### [EXERCISE REQUIREMENTS]
Find and copy each line of the data that includes "reference".

Dataset items:
.....
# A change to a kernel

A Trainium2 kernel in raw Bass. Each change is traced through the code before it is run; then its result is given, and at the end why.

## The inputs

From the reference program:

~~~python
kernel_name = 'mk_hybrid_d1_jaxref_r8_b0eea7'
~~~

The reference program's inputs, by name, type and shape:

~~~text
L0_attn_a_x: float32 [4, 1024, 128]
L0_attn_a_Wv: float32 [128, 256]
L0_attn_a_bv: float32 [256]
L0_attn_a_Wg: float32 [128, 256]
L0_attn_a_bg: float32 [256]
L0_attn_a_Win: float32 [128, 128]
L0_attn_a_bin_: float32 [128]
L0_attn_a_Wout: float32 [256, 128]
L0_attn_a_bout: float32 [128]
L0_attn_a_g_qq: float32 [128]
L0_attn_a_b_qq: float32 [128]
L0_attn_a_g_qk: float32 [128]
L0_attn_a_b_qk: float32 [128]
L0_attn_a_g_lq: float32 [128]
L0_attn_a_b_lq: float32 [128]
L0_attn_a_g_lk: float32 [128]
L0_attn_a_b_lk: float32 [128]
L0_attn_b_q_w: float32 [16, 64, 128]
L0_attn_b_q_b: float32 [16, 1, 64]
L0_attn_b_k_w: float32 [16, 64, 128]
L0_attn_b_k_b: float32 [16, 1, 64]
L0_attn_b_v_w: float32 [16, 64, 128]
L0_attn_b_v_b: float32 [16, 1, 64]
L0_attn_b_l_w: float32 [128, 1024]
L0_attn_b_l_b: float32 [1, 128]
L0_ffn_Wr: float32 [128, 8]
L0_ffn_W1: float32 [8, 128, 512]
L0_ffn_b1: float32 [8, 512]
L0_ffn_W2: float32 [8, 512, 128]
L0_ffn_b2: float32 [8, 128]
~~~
.....
### [EXERCISE SOLUTION]
From the reference program:
The reference program's inputs, by name, type and shape:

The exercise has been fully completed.